A banca foi composta pelos professores Dra. Maria Luiza Corassin, Dr. Francisco Murari Pires e Dr. Norberto Guarinello, meu orientador. Todos fizeram observações rigorosas e atentas ao meu trabalho, contribuindo com novas possibilidades e leituras que eu não me cansava de agradecer. Foram generosos, instigantes e responsáveis, revelando um “tipo” de intelectual que me seduz e inspira. Fiquei feliz por ser professor, reconfortado com o diálogo que tive com eles, sentindo que ainda posso e devo acreditar na minha profissão, que ela é significativa e importante para os meus sentimentos e para o mundo.

No resto da semana tive muitas emoções gastronômicas e afetivas, além de uma investida pesada nas bibliotecas da USP. Estive hospedado no apartamento dos meus amigos Luisão e Leandro (Gnomo). Estes dois são tão importantes em minha vida que nem sei muito bem como agradecer tanta amizade. Pizza, samba, Teodoro, Frei Caneca, Augusta e Madalena. Cerveja gelada e trabalho na manhã seguinte. Como nós conseguimos levar a semana toda permanece um mistério?

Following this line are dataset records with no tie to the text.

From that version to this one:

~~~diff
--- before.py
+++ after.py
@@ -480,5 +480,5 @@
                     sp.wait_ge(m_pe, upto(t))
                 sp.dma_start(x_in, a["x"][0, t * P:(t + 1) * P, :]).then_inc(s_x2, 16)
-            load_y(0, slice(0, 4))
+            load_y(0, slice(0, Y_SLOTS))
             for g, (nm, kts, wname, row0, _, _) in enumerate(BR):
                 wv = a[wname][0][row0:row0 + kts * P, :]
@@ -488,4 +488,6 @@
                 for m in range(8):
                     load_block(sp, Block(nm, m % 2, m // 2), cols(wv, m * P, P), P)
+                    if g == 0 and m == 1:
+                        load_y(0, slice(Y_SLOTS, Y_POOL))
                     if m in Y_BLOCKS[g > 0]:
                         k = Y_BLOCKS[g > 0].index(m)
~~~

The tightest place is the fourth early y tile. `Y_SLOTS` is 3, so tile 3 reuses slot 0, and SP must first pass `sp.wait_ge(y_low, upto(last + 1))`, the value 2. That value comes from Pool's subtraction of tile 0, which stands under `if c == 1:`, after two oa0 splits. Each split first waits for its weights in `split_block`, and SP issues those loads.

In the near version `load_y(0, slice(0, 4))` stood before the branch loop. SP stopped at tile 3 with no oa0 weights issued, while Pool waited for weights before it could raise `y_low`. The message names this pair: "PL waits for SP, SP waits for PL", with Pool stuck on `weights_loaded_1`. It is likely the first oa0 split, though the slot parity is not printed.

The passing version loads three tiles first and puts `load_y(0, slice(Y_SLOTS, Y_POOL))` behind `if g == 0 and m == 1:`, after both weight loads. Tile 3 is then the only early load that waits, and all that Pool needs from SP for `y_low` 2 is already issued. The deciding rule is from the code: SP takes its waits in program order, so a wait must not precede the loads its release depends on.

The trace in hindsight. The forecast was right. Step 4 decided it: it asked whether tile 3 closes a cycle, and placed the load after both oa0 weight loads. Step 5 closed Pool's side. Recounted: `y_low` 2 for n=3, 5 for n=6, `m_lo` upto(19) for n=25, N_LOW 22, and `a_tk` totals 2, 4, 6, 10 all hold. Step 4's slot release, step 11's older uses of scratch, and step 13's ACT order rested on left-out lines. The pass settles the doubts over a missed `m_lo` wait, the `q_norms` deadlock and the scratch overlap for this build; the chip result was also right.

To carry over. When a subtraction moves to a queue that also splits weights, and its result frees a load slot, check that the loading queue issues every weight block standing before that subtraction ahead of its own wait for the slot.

(Comprei o DVD do filme “As Invasões Bárbaras” e um livro do Foucault. Estou com umas inquietações que, temperadas e estruturadas, podem render um novo e estudo. Penso no que o filósofo francês pode me ajudar e fico excitado.)

O ruim de não estar em Sampa está nas pessoas que estou deixando de encontrar diariamente. Falo especialmente do Miguel Palmeira, do Fábio Joly e do Rafael Benthien. Queria estar com eles em algum grupo de estudos, aprendendo mais sobre Finley, Tácito e o sublime da tragédia grega. Também sobraria espaço e tempo (história) para cerveja, samba, futebol e muita piada.

Paciência. Estou mandando uns currículos e procurando novas possibilidades. Preciso de alunos, de dinheiro, de amigos e um tempo para cuidar das minhas idéias. Na verdade eu mereço isto!

(Tenho outras coisas para escrever sobre estas duas semanas. Tive muitas idéias que anotei em meu caderninho e que guardei na cabeça. Lembrei de tanta gente, de tantas situações... Preciso de vida, pulsando, correndo, trombando...)

(É sempre assim. Meu coração fica apertadinho quando tenho que ficar sozinho com minhas idéias e com um mundo de possibilidades que eu não consigo alcançar. Tantos fragmentos pequeninos, saudades gigantescas e sonhos retidos. Continuo cometendo o crime de censurar minhas ilusões de um futuro mais promissor. A Maria me pede calma e o Gnomo escuta com atenção. Estou cansado e preciso de uma boca para beijar, de uma cabeça para entender e de um corpo para explorar.)